I'm trying to replicate the procedure proposed here on my data.
target
is the categorical variable that I want to predict while I would force the first split of the classification tree to be done according to split.variable
(categorical too). Due to the object characteristics, indeed, if split.variable
is 1 target
can be only 1, while if it is 0, target
can be 0 or 1. This leads to:
> table(training_set$target, training_set$split.variable)
0 1
0 69 0
1 59 56
I'm able to create tr1
and tr2
(tr3
returns an error [Error in contrasts<-(*tmp*, value = contr.funs[1 + isOF[nn]]) : contrasts can be applied only to factors with 2 or more levels
] because -if I'm correct- it's "empty", so no need of it [see also this post]).
tr1 <- ctree(target ~ split.variable, data = training_set, maxdepth = 1) # create the first split at comp_cat
tr2 <- ctree(target ~ split.variable + ., data = training_set, # then the left branch...
subset = predict(tr1, type = "node") == 2)

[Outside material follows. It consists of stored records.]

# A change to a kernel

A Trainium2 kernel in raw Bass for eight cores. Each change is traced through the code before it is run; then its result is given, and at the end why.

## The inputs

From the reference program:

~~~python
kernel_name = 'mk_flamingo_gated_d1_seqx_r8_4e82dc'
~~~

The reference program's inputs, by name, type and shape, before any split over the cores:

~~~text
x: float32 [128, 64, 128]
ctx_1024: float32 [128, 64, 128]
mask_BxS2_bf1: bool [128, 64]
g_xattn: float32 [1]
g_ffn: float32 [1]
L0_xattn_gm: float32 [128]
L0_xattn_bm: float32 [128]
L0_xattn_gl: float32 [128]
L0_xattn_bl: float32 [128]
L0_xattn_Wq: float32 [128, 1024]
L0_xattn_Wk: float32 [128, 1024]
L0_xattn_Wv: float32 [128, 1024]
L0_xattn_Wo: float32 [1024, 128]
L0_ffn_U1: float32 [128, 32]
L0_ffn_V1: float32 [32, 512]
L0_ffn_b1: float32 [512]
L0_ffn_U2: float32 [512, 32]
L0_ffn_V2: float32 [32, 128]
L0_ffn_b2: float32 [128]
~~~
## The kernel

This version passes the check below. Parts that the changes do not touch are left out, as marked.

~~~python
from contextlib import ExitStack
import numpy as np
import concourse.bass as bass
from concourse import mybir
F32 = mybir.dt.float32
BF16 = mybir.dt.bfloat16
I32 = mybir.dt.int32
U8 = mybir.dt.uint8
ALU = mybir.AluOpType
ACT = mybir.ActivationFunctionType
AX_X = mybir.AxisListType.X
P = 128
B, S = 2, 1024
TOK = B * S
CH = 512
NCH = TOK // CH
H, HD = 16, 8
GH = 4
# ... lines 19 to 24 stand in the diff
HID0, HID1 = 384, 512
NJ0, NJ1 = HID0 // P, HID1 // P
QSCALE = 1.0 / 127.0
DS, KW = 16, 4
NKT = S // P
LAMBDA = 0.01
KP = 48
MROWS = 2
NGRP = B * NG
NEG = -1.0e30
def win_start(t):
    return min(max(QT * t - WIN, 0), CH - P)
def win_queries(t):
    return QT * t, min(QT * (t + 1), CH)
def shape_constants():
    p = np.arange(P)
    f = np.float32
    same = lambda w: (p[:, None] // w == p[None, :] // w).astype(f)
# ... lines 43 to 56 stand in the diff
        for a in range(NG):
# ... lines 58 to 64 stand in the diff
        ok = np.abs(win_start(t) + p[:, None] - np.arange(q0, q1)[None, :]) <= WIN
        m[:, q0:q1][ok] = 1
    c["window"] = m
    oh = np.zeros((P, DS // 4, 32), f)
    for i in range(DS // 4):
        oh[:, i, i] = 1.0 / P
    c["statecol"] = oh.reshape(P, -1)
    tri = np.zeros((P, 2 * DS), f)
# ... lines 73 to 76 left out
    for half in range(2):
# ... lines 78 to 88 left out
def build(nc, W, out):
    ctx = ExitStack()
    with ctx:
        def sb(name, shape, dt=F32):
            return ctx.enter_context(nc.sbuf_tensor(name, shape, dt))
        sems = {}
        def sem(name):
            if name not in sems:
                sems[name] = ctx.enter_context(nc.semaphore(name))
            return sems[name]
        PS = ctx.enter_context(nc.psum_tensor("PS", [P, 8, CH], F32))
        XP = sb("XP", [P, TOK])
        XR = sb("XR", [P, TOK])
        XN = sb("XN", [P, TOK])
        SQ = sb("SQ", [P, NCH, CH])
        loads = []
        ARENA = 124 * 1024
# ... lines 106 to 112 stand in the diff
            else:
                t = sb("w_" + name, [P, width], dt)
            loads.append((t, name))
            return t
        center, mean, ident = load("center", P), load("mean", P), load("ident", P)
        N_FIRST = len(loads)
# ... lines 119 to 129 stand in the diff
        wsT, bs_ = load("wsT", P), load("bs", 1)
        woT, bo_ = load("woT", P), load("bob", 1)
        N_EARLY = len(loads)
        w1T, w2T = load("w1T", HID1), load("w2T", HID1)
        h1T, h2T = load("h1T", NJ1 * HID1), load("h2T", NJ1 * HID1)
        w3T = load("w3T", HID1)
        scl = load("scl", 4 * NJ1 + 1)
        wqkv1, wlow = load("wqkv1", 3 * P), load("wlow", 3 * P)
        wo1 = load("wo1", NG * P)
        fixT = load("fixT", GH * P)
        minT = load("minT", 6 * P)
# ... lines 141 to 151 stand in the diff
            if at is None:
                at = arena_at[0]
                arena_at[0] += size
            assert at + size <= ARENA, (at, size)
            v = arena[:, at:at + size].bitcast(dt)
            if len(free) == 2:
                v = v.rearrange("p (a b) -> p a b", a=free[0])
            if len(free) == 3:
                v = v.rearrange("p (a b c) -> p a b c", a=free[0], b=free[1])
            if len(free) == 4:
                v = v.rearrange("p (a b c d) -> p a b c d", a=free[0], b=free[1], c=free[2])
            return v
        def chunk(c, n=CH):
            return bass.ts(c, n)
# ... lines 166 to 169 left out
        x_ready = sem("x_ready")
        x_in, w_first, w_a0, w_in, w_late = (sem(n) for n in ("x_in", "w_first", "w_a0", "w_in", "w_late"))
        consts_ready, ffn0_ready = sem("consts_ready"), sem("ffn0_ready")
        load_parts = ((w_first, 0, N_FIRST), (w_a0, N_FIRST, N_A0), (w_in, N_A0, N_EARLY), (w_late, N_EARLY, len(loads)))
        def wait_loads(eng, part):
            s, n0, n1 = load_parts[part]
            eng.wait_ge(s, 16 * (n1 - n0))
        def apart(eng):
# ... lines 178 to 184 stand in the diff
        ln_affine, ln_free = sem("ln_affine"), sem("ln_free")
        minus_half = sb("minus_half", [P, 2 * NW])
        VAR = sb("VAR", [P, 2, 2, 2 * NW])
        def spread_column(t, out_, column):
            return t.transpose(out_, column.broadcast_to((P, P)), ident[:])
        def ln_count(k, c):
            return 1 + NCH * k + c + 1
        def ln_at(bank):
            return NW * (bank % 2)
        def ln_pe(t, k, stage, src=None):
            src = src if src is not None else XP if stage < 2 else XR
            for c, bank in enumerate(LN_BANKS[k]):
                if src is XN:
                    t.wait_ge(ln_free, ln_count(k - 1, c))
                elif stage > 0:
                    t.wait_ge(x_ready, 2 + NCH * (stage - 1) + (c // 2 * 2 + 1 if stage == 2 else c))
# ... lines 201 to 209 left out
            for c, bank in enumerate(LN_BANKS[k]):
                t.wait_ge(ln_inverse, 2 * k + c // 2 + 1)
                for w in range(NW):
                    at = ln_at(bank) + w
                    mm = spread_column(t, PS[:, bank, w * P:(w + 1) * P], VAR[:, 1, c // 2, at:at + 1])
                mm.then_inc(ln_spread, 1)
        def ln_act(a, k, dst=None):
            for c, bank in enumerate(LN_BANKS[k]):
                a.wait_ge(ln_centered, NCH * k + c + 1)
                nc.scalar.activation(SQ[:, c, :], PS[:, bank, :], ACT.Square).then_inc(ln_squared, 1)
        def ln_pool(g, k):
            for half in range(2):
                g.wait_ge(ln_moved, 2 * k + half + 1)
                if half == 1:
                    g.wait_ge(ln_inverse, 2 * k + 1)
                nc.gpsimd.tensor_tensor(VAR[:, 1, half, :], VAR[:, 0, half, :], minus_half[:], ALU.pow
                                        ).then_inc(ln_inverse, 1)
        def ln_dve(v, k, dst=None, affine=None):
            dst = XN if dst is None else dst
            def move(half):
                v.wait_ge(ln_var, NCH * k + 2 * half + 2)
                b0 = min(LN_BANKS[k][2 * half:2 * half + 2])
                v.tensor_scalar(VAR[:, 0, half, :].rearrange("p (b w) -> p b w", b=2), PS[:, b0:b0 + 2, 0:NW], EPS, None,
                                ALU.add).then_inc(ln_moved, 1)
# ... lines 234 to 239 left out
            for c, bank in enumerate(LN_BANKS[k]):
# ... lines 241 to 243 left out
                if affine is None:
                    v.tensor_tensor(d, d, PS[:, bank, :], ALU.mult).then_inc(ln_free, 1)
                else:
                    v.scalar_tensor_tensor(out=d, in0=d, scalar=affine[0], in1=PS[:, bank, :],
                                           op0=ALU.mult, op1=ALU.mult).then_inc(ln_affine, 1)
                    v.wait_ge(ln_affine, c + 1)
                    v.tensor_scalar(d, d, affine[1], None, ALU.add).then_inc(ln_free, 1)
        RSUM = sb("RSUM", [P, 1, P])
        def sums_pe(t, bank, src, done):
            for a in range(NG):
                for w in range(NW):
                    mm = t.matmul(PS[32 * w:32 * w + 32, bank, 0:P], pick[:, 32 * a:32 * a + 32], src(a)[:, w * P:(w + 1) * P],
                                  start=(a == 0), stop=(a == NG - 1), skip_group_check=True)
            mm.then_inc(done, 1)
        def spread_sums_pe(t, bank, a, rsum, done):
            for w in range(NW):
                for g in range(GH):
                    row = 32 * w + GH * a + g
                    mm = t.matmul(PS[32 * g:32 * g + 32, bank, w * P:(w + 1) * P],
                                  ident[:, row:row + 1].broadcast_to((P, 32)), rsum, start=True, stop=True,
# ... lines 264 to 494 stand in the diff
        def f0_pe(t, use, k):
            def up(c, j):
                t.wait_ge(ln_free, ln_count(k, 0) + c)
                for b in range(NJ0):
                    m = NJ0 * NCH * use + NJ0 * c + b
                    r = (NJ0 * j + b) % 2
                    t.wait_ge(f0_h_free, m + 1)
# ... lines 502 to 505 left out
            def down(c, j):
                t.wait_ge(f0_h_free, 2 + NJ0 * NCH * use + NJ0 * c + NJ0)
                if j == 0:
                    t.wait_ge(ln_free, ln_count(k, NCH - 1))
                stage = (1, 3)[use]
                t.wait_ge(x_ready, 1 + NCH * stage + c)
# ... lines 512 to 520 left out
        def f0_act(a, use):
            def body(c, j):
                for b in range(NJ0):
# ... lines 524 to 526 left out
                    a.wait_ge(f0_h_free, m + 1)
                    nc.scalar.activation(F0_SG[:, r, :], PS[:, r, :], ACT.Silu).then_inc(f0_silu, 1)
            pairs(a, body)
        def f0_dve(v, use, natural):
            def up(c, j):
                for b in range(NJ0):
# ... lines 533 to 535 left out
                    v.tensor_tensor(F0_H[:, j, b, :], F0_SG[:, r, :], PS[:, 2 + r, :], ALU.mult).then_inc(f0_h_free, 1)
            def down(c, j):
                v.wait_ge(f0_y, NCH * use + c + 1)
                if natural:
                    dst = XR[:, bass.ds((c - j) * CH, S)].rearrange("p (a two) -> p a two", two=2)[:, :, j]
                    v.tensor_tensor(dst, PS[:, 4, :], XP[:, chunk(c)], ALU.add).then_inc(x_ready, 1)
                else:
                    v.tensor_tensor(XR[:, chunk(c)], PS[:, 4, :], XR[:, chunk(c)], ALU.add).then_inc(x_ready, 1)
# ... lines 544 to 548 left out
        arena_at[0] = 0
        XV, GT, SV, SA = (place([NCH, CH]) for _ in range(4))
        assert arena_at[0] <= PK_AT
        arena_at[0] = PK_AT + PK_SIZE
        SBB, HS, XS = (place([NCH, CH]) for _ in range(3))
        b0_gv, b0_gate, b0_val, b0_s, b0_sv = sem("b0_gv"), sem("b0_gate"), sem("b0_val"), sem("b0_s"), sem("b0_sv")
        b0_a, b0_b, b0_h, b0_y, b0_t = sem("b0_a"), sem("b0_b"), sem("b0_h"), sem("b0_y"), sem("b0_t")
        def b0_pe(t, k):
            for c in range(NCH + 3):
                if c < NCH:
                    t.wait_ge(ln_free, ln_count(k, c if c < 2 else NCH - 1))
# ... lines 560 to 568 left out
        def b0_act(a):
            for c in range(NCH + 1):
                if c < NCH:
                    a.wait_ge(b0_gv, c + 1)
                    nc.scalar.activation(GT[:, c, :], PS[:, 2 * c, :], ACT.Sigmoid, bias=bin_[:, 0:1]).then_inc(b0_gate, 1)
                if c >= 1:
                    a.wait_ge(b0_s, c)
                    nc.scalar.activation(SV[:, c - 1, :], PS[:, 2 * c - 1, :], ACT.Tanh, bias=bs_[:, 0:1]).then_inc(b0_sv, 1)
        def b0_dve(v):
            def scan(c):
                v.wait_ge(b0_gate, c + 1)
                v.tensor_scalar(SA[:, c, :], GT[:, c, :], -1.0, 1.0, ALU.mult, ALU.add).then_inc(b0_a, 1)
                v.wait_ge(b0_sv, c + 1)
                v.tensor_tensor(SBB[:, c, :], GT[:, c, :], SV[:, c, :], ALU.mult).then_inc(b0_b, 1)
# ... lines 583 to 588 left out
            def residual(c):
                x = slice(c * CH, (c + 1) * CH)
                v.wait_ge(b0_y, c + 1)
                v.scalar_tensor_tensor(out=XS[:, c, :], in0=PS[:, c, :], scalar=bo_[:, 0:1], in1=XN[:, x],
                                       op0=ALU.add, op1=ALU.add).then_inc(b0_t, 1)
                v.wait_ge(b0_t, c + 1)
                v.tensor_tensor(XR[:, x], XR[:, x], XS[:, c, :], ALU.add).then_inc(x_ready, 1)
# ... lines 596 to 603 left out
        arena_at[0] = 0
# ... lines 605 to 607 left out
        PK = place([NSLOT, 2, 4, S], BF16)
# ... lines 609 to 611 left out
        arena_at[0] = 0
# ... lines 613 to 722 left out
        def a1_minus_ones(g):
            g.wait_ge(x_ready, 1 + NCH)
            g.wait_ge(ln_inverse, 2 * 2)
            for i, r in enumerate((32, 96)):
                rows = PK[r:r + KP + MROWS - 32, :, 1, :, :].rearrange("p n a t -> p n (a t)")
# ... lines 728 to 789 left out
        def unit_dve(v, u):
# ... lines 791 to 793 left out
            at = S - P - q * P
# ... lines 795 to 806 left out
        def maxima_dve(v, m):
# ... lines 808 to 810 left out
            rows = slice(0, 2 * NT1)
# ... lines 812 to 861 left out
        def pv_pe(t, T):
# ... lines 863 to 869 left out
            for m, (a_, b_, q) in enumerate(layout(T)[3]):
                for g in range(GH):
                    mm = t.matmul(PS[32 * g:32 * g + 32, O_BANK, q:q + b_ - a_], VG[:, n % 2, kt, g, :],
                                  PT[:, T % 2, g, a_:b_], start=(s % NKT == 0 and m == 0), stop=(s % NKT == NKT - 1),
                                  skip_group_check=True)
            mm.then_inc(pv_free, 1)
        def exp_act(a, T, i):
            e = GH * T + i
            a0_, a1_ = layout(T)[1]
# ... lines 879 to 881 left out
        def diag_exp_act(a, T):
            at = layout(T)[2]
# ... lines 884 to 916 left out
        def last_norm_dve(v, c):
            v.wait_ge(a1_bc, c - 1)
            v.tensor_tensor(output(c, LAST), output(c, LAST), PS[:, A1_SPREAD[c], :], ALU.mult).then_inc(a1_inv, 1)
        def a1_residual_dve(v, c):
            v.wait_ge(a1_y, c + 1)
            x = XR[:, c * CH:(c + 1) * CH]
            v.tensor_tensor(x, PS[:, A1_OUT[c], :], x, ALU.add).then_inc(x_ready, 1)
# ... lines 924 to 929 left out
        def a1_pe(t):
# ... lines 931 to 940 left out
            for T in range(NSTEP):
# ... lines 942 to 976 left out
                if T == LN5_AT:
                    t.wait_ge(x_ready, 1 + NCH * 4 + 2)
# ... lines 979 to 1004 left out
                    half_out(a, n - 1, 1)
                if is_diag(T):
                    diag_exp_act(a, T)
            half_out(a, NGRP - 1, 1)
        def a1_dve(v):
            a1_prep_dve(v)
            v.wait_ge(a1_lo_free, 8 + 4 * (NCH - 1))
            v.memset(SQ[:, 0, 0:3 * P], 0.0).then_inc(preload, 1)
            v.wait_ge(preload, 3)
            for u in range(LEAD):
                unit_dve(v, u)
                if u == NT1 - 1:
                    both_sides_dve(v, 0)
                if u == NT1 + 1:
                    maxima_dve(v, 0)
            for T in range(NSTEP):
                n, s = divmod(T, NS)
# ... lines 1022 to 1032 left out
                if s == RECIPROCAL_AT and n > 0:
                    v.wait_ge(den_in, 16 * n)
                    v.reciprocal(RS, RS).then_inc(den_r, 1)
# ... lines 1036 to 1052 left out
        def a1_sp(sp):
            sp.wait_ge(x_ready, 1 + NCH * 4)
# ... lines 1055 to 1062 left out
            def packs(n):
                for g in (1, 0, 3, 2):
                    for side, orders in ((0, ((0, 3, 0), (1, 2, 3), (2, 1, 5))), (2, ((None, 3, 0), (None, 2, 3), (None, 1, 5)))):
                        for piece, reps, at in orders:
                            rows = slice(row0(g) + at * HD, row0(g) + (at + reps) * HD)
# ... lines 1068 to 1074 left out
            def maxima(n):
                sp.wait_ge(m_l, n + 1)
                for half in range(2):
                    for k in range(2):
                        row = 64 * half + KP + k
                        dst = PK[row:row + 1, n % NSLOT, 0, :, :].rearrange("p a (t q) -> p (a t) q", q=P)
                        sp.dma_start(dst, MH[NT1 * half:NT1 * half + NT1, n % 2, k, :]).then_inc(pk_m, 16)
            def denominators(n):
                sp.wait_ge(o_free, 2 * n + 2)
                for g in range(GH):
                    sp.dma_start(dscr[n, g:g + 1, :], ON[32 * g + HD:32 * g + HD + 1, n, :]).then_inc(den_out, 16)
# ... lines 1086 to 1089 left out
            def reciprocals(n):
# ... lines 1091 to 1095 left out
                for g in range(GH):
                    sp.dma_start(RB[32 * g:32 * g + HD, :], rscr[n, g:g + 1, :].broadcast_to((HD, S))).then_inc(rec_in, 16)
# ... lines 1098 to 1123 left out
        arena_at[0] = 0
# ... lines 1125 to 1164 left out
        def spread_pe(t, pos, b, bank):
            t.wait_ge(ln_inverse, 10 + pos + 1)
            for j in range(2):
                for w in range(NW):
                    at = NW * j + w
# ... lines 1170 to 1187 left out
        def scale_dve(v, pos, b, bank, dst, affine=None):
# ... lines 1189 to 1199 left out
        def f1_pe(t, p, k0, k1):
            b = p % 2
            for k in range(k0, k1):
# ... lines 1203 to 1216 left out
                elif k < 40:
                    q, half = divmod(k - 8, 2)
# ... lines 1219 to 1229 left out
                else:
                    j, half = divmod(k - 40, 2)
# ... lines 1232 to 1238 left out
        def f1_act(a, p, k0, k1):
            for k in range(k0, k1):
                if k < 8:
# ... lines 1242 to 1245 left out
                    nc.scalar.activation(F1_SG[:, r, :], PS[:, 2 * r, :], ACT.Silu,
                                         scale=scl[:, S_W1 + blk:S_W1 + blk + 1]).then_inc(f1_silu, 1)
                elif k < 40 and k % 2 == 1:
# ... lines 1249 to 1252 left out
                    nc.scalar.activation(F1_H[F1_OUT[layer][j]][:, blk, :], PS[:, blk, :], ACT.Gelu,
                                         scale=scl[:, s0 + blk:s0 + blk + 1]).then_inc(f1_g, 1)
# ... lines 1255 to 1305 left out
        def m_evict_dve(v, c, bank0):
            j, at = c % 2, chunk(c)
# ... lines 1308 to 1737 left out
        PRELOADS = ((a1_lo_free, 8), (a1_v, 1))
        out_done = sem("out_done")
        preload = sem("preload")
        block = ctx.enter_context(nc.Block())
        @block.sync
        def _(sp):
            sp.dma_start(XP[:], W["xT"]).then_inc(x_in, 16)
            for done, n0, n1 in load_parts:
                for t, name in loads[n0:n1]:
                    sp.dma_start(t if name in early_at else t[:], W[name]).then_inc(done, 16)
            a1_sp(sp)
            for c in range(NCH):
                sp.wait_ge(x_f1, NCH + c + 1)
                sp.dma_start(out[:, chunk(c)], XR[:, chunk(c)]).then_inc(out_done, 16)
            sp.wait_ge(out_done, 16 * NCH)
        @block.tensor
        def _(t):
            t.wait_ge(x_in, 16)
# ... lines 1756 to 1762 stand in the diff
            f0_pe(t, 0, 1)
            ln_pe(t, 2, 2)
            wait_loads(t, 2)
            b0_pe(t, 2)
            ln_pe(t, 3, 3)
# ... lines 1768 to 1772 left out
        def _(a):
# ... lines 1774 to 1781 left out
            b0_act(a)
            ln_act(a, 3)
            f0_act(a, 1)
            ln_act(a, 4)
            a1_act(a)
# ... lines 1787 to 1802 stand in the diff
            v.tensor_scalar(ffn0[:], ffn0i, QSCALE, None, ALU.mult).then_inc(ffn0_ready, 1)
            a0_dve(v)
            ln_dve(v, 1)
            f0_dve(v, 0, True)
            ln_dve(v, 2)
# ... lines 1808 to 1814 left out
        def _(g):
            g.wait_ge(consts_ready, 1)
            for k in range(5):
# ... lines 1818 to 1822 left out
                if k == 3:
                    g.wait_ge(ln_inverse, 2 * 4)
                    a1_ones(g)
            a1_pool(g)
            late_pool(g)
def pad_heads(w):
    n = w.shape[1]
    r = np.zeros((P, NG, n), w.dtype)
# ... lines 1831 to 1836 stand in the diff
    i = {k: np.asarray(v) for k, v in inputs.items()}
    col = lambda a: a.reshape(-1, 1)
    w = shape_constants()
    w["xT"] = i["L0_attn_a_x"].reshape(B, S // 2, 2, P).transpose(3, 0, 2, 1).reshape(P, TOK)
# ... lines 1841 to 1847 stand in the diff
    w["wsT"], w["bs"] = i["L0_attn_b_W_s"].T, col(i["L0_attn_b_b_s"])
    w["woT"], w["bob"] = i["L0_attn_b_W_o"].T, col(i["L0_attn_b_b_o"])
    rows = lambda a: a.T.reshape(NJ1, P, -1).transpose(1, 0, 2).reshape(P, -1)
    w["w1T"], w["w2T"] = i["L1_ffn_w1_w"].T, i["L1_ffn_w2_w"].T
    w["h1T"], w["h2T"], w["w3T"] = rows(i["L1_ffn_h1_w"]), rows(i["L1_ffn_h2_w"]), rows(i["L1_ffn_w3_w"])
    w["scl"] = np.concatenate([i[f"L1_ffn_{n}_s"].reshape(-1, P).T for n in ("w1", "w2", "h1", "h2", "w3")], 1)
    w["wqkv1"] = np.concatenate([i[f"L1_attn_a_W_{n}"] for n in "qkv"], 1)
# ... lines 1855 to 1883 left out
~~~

fix_ids <- function(x, startid = 1L) {
id <- startid - 1L
new_node <- function(x) {
id <<- id + 1L
if(is.terminal(x)) return(partynode(id, info = info_node(x)))
partynode(id,
split = split_node(x),
kids = lapply(kids_node(x), new_node),
surrogates = surrogates_node(x),
info = info_node(x))
}
return(new_node(x))
}
no <- node_party(tr1)
no$kids <- list(
fix_ids(node_party(tr2), startid = 2L)
#, fix_ids(node_party(tr3), startid = 5L)
)
no # visualize the structure
[1] root
| [2] V2 <= 1
| | [3] V15 <= -2.489 *
| | [4] V15 > -2.489 *
mdf <- model.frame(target ~ split.variable + ., data = training_set)
tr <- party(no,
data = mdf,
fitted = data.frame(
"(fitted)" = fitted_node(no, data = mdf),
"(response)" = model.response(mdf),
check.names = FALSE),
terms = terms(mdf), )
but, running party(...)
I get the following error:
Error in kids_node(node)[[i]] : subscript out of bounds
The only reference to such error that I was able to find is this Github issue.
Here the traceback
:
8: is.terminal(node)
7: fitted_node(kids_node(node)[[i]], data, vmatch, obs[indx], perm)

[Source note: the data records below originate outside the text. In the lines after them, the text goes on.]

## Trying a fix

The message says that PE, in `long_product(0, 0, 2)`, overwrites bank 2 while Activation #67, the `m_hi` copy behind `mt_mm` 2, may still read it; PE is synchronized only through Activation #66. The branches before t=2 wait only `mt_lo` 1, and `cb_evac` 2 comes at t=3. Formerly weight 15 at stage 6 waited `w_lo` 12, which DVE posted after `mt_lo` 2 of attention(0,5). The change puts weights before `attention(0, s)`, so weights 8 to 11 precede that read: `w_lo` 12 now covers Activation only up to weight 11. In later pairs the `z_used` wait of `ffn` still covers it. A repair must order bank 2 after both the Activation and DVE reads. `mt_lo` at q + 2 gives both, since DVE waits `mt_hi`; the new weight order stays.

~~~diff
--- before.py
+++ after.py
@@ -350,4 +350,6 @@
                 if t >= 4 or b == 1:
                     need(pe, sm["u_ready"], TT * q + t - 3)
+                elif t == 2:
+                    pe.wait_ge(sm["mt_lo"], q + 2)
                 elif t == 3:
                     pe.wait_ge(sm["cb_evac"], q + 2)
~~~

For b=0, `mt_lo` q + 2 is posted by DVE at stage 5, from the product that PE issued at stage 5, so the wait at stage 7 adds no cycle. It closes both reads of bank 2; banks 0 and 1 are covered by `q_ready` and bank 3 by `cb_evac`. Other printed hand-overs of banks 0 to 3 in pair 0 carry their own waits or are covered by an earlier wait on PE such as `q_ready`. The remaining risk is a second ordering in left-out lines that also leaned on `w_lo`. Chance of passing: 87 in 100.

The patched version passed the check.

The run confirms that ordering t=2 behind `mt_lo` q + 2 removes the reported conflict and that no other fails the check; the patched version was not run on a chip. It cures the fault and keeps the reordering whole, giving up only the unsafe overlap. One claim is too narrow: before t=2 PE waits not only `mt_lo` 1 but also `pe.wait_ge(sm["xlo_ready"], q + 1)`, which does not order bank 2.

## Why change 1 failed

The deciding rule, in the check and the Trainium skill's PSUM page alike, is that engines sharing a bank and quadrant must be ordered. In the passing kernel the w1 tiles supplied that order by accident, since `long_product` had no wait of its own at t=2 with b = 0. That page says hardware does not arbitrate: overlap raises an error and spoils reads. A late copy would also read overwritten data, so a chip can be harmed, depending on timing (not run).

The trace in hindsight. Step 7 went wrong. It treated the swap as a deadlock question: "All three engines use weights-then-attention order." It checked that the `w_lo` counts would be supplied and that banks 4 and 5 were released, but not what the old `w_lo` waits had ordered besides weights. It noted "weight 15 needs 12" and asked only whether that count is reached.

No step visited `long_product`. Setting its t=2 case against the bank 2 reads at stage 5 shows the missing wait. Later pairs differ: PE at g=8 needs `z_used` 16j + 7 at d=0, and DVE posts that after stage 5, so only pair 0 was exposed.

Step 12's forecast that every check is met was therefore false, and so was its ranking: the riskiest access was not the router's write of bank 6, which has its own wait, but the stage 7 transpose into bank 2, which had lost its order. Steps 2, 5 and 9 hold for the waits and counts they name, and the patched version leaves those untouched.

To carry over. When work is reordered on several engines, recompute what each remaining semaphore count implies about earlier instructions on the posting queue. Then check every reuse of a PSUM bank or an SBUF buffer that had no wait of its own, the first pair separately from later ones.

6: fitted_node(no, data = mdf)
5: data.frame(`(fitted)` = fitted_node(no, data = mdf), `(response)` = model.response(mdf),
check.names = FALSE)
4: party(no, data = mdf, fitted = data.frame(`(fitted)` = fitted_node(no,
data = mdf), `(response)` = model.response(mdf), check.names = FALSE),
terms = terms(mdf), )
3: .is.positive.intlike(x)
2: .traceback(x, max.lines = max.lines)
1: traceback(party(no, data = mdf, fitted = data.frame(`(fitted)` = fitted_node(no,
data = mdf), `(response)` = model.response(mdf), check.names = FALSE),
terms = terms(mdf), ))
I don't get if it is an issue related to the missing branch, to mlr
or to any other particular situation related to my data.